START Entries supplied
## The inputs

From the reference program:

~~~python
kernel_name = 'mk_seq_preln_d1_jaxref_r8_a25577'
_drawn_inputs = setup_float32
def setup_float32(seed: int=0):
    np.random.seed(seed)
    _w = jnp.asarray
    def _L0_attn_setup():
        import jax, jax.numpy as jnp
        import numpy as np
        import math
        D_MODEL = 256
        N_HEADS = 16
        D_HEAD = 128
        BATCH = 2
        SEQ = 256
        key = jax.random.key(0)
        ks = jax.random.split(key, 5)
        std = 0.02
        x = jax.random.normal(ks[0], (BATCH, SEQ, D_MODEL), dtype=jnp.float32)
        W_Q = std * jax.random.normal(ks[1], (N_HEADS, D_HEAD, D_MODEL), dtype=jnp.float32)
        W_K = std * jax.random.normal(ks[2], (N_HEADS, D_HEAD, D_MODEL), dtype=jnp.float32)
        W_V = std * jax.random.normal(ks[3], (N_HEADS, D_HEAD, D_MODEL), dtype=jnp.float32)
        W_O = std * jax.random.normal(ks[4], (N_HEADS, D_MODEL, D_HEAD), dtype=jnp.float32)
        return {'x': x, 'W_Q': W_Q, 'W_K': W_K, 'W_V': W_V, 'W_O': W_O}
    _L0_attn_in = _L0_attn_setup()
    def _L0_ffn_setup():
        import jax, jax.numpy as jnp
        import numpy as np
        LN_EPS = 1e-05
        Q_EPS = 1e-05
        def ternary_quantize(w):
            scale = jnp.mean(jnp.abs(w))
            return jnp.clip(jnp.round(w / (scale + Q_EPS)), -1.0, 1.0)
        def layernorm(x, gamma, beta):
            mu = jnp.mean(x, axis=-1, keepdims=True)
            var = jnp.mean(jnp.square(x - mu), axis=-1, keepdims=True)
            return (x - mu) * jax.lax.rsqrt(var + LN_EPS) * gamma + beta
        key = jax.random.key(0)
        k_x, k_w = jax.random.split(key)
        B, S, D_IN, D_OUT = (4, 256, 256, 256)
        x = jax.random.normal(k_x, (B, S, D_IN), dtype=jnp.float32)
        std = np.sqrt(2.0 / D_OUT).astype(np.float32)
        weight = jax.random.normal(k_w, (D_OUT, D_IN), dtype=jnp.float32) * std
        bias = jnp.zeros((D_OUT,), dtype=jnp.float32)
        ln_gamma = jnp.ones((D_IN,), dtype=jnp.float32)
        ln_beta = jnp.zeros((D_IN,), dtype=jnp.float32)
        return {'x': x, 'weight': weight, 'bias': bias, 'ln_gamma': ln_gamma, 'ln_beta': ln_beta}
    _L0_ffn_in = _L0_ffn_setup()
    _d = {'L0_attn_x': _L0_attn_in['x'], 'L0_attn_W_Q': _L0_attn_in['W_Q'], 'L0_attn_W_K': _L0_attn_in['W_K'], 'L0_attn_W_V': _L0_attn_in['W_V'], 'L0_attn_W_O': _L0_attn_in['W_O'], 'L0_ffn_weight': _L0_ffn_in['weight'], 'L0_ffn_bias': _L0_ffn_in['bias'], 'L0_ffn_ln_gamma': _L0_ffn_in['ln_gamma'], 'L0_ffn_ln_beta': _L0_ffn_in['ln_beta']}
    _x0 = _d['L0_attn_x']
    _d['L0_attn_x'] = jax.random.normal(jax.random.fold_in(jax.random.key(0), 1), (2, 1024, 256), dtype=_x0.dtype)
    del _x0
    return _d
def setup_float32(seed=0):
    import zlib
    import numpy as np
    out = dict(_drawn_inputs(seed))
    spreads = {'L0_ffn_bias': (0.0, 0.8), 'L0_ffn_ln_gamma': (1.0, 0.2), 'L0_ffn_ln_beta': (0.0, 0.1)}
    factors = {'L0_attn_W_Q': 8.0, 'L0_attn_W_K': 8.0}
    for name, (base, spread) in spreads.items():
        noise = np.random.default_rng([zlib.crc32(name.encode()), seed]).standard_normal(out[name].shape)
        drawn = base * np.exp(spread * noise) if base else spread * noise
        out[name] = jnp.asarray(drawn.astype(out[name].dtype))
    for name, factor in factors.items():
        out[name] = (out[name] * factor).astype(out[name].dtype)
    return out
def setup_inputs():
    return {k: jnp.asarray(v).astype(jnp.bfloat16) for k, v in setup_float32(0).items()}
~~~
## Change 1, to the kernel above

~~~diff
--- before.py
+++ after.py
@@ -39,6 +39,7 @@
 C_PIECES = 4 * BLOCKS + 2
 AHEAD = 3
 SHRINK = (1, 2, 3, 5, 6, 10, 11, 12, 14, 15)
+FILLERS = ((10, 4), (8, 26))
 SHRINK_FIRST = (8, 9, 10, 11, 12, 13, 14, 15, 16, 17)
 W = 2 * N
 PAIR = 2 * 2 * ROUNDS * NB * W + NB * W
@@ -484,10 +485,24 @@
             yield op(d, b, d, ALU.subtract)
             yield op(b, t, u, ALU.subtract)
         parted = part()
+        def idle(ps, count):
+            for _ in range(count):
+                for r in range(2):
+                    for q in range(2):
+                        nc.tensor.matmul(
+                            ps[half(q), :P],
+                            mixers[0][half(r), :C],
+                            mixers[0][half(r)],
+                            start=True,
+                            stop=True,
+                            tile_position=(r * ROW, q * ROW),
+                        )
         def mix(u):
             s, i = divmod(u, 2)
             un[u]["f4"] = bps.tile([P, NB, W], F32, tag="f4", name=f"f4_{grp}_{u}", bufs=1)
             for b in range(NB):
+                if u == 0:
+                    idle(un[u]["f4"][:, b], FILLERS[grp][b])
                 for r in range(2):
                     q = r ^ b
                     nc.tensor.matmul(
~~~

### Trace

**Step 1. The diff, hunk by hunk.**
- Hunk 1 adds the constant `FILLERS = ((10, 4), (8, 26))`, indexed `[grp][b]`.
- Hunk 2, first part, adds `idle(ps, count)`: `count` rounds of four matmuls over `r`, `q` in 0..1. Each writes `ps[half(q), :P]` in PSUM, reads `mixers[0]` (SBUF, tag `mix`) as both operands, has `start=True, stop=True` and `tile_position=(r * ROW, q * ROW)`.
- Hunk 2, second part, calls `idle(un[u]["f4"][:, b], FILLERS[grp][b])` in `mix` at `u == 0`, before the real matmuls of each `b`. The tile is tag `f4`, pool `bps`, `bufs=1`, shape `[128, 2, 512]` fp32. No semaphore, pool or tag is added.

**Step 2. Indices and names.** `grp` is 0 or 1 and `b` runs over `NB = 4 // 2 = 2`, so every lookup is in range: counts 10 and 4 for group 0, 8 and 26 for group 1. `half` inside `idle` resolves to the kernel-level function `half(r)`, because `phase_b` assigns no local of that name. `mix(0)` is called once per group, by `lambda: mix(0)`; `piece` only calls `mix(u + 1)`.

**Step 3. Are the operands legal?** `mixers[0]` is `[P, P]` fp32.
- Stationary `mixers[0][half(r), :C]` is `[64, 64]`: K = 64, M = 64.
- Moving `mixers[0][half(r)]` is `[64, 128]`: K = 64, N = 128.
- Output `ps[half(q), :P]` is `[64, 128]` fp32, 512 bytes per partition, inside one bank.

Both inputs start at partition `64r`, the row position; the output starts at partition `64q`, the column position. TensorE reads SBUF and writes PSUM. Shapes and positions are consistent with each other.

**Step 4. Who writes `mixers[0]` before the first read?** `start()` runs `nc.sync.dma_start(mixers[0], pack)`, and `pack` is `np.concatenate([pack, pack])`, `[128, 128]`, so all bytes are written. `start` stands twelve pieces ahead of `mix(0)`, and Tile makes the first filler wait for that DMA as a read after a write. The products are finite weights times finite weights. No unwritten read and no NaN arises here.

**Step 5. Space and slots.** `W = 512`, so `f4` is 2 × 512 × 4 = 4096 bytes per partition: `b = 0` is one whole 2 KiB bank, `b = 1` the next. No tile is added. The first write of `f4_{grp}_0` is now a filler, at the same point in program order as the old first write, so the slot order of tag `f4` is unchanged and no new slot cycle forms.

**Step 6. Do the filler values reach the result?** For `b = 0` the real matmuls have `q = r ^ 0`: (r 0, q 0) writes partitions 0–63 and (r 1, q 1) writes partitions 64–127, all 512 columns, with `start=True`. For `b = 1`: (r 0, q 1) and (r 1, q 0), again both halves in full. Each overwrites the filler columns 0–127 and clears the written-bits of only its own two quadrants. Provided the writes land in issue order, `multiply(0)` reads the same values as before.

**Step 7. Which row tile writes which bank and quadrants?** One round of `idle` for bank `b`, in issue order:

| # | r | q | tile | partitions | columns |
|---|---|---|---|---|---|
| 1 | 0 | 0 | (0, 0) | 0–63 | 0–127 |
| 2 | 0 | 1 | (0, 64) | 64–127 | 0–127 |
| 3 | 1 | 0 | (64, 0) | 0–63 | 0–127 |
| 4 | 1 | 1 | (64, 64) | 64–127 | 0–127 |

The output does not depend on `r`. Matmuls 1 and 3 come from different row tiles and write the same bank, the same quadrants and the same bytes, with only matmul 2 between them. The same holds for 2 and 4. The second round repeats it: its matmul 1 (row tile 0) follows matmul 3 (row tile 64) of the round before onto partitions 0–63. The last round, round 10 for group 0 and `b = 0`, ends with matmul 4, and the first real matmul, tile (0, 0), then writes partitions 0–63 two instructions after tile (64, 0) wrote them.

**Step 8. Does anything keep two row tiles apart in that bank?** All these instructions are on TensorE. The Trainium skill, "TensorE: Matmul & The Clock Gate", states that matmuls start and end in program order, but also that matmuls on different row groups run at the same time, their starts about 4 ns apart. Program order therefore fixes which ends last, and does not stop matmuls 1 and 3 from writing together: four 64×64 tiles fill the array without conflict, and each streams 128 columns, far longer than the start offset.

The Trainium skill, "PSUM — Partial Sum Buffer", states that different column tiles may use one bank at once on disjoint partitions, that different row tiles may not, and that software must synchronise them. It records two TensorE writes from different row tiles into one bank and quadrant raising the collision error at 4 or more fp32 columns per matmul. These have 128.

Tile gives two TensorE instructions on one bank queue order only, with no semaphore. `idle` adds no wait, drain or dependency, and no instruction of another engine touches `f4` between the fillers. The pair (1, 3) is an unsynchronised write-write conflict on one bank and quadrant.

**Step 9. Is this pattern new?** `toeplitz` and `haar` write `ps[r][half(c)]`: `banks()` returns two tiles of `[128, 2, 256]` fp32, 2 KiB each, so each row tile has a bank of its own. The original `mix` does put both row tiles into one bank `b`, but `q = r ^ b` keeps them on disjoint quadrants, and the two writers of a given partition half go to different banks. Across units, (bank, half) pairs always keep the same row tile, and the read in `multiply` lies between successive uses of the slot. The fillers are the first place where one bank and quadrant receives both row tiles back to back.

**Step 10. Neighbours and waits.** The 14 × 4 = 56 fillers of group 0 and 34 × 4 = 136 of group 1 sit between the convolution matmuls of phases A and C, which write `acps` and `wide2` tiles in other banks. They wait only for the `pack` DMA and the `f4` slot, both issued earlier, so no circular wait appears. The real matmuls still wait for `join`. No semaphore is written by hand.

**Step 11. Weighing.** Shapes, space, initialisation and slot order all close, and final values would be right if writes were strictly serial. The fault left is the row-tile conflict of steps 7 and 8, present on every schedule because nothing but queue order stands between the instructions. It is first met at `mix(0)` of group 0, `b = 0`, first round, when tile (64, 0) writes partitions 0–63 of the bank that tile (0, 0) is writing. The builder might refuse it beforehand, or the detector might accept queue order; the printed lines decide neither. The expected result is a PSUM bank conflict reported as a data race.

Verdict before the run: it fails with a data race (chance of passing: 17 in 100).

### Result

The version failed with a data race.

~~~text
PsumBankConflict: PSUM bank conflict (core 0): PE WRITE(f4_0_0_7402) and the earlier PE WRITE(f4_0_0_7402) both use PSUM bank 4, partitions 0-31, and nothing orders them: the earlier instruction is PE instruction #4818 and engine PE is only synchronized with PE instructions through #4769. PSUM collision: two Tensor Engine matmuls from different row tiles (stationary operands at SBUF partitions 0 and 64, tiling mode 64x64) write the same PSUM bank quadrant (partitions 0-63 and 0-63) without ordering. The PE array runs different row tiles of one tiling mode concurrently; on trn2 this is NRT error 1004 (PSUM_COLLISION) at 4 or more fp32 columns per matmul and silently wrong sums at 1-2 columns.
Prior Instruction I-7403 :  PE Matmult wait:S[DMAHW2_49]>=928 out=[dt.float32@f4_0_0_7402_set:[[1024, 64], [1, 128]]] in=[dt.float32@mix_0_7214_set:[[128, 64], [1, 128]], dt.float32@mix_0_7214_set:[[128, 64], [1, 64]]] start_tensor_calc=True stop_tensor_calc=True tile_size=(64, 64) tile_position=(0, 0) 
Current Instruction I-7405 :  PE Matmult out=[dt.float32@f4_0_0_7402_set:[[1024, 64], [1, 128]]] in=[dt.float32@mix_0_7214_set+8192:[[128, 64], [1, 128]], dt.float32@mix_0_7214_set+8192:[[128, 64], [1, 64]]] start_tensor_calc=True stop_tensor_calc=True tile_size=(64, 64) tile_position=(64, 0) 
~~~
END Entries supplied
# Brief
Given the data above, transcribe exactly the lines from the one containing "- Hunk 2, second" down to the one containing "inside one bank.", and no others.

# Result
- Hunk 2, second part, calls `idle(un[u]["f4"][:, b], FILLERS[grp][b])` in `mix` at `u == 0`, before the real matmuls of each `b`. The tile is tag `f4`, pool `bps`, `bufs=1`, shape `[128, 2, 512]` fp32. No semaphore, pool or tag is added.

**Step 2. Indices and names.** `grp` is 0 or 1 and `b` runs over `NB = 4 // 2 = 2`, so every lookup is in range: counts 10 and 4 for group 0, 8 and 26 for group 1. `half` inside `idle` resolves to the kernel-level function `half(r)`, because `phase_b` assigns no local of that name. `mix(0)` is called once per group, by `lambda: mix(0)`; `piece` only calls `mix(u + 1)`.

**Step 3. Are the operands legal?** `mixers[0]` is `[P, P]` fp32.
- Stationary `mixers[0][half(r), :C]` is `[64, 64]`: K = 64, M = 64.
- Moving `mixers[0][half(r)]` is `[64, 128]`: K = 64, N = 128.
- Output `ps[half(q), :P]` is `[64, 128]` fp32, 512 bytes per partition, inside one bank.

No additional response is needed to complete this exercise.